How is SpaCy's similarity computed?

2019-07-10 05:56发布

问题:

Beginner NLP Question here:

How does the .similiarity method work?

Wow spaCy is great! Its tfidf model could be easier to preprocess, but w2v with only one line of code (token.vector)?! - Awesome!

In his 10 line tutorial on spaCy andrazhribernik show's us the .similarity method that can be run on tokens, sents, word chunks, and docs.

After nlp = spacy.load('en') and doc = nlp(raw_text) we can do .similarity queries between tokens and chunks. However, what is being calculated behind the scenes in this .similarity method?

SpaCy already has the incredibly simple .vector, which computes the w2v vector as trained from the GloVe model (how cool would a .tfidf or .fasttext method be?).

Is the model similarity model simply computing the cosine similarity between these two w2v-GloVe-vectors or doing something else? The specifics aren't clear in the documentation; any help appreciated!

回答1:

Assuming that the method you are referring to is the token similarity one, you can find the function in the sourcecode here. As you can see it computes the cosine similarity between the vectors.

As it says in the tutorial:

A word embedding is a representation of a word, and by extension a whole language corpus, in a vector or other form of numerical mapping.
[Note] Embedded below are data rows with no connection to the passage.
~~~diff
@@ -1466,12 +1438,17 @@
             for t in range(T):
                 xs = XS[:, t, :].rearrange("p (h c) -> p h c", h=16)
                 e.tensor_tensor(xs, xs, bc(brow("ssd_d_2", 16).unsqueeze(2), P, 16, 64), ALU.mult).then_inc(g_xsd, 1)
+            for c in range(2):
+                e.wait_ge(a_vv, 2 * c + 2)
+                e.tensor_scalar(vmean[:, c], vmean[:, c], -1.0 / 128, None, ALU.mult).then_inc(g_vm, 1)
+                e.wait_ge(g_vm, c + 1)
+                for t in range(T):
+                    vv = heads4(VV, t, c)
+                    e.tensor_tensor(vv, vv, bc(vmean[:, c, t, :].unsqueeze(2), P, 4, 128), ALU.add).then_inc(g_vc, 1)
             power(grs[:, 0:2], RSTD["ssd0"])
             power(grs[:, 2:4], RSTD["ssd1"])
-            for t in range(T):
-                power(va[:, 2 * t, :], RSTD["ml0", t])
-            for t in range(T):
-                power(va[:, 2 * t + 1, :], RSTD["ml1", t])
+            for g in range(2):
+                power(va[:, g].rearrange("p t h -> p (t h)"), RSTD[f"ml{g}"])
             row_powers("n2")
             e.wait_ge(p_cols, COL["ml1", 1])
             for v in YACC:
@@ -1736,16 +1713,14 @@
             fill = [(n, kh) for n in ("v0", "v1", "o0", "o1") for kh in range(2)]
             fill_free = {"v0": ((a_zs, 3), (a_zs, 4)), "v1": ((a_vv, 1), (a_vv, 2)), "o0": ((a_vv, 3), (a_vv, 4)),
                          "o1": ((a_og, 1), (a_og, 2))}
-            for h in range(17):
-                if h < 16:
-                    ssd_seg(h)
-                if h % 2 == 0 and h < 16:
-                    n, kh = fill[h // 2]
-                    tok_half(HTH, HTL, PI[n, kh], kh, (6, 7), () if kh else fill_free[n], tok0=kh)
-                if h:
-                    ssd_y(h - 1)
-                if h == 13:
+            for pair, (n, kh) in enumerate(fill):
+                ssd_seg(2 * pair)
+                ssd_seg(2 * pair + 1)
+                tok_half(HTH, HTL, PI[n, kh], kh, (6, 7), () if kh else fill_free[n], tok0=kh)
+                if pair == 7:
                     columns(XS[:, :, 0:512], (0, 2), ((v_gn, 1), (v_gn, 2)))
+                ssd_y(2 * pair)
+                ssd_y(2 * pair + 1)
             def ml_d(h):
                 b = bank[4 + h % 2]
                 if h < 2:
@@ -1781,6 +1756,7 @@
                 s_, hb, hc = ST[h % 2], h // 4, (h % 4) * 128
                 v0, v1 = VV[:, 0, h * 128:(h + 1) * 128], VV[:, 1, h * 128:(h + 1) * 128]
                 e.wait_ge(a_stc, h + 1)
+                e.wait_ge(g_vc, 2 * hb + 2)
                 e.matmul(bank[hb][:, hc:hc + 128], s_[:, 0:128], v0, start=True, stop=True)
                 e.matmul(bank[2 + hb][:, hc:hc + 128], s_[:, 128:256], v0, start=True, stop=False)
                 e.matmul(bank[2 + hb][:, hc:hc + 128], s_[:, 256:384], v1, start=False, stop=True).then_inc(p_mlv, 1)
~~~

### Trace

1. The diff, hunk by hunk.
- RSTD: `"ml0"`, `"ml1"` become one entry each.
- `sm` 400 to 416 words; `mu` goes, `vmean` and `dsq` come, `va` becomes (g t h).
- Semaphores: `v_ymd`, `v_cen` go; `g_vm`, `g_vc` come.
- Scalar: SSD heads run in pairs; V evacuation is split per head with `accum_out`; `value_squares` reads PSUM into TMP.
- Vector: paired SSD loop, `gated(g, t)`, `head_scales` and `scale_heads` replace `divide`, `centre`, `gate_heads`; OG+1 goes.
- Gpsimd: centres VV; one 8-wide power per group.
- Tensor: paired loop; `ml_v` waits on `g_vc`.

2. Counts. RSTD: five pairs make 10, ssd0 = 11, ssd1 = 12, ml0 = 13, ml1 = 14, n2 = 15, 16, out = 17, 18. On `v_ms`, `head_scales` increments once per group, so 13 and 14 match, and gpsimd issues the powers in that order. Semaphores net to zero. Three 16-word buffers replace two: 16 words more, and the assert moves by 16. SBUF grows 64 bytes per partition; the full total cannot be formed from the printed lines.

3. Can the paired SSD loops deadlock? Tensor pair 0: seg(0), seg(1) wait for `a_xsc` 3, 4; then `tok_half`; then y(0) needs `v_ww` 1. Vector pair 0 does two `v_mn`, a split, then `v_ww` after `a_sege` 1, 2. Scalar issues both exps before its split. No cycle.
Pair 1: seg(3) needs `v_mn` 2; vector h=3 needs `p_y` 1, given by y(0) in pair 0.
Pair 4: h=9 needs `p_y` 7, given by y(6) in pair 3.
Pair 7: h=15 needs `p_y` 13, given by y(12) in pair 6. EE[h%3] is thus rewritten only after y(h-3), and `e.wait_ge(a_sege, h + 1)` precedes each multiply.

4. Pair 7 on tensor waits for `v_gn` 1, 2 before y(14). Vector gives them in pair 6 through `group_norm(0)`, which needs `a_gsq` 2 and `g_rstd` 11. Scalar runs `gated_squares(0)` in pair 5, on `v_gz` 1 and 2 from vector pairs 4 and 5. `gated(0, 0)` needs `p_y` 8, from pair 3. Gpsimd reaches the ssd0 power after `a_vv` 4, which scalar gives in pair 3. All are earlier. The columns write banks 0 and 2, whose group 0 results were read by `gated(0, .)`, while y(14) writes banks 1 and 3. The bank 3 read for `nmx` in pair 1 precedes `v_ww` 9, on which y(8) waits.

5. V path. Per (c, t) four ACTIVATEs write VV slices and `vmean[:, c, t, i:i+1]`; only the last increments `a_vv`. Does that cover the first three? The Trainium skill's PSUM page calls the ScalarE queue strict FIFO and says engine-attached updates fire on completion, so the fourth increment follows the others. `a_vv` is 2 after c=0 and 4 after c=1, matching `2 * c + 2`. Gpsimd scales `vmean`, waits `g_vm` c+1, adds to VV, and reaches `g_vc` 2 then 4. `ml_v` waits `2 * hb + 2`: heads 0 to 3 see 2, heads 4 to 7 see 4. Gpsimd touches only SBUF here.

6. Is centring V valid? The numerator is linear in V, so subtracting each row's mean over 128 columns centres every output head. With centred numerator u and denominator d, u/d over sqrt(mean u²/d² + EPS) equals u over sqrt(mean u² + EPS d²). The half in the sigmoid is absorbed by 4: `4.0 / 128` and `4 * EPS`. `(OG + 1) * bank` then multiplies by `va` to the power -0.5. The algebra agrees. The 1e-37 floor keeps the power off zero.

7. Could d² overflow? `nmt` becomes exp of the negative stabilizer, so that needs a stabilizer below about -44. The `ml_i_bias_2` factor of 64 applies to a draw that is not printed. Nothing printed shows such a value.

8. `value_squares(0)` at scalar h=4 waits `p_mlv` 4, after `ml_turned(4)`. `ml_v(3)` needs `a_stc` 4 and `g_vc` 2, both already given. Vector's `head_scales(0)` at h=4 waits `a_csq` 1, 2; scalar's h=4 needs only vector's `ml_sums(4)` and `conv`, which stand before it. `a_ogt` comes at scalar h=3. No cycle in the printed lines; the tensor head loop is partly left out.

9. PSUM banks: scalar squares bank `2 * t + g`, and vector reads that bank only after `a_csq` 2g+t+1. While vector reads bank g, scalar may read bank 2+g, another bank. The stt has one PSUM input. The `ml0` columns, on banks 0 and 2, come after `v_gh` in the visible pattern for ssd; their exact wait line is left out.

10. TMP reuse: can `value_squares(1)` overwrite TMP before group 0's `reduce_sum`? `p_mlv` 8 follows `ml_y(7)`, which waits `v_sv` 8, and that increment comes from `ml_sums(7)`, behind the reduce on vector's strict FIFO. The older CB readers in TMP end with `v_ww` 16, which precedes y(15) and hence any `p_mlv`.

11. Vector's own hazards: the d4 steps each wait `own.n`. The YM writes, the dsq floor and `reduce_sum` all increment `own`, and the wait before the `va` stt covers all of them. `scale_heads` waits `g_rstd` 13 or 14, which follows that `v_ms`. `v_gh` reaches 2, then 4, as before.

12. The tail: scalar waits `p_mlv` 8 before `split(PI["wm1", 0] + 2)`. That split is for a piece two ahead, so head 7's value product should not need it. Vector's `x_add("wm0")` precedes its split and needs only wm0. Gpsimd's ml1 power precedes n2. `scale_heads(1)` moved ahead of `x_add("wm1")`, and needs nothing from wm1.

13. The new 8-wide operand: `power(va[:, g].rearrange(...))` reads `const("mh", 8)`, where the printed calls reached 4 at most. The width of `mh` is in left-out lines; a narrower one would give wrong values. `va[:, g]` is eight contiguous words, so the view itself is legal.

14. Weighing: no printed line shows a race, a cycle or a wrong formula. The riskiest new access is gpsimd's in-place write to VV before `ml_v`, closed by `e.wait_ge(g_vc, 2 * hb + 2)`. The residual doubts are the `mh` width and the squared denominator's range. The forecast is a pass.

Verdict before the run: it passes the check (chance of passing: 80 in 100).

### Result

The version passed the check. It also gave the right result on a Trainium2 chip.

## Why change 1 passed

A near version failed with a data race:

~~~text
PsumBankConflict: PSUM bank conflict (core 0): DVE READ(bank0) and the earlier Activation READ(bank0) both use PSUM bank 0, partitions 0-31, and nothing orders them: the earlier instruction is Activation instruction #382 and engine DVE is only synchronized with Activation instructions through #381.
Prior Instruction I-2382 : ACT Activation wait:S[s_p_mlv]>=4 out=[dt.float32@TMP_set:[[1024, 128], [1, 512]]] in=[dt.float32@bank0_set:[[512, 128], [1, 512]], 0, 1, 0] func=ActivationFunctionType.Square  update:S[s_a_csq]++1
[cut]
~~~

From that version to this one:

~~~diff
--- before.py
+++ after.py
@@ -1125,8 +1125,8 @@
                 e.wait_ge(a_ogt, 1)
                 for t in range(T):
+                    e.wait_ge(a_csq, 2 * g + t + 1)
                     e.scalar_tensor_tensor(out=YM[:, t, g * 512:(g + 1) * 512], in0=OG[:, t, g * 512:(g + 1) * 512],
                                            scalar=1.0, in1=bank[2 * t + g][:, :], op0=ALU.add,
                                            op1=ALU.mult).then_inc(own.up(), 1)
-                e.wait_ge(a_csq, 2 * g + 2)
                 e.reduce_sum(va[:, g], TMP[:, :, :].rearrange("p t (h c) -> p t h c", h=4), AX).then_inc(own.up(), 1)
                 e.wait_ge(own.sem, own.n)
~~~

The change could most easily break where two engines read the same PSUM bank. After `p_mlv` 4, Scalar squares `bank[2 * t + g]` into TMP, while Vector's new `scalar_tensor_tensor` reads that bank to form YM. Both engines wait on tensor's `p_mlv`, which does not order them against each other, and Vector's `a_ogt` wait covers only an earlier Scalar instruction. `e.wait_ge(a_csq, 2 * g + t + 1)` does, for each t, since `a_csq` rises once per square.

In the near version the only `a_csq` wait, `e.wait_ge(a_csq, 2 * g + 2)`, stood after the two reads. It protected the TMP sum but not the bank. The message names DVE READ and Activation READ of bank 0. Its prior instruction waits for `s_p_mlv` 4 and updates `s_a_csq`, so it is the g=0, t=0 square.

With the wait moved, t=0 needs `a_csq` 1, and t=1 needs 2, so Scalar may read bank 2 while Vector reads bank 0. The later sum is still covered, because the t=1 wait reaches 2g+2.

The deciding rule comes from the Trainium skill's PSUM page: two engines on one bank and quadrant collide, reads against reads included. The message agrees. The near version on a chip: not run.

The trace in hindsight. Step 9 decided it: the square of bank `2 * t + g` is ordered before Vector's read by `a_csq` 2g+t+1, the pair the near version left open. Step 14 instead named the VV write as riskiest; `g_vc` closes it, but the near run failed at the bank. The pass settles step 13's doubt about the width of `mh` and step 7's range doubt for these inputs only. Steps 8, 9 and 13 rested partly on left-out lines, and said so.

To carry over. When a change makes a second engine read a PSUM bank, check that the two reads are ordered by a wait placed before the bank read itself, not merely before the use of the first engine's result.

This allows words to be treated numerically with word similarity represented as spatial difference in the dimensions of the word embedding mapping.

So the vector distance can be related to the word similarity.



回答2:

Found the answer, in short, it's yes:

Link to Souce Code

return numpy.dot(self.vector, other.vector) / (self.vector_norm * other.vector_norm)

This looks like its the formula for computing cosine similarity and the vectors seem to be created with SpaCy's .vector which documentation says is trained from GloVe's w2v model.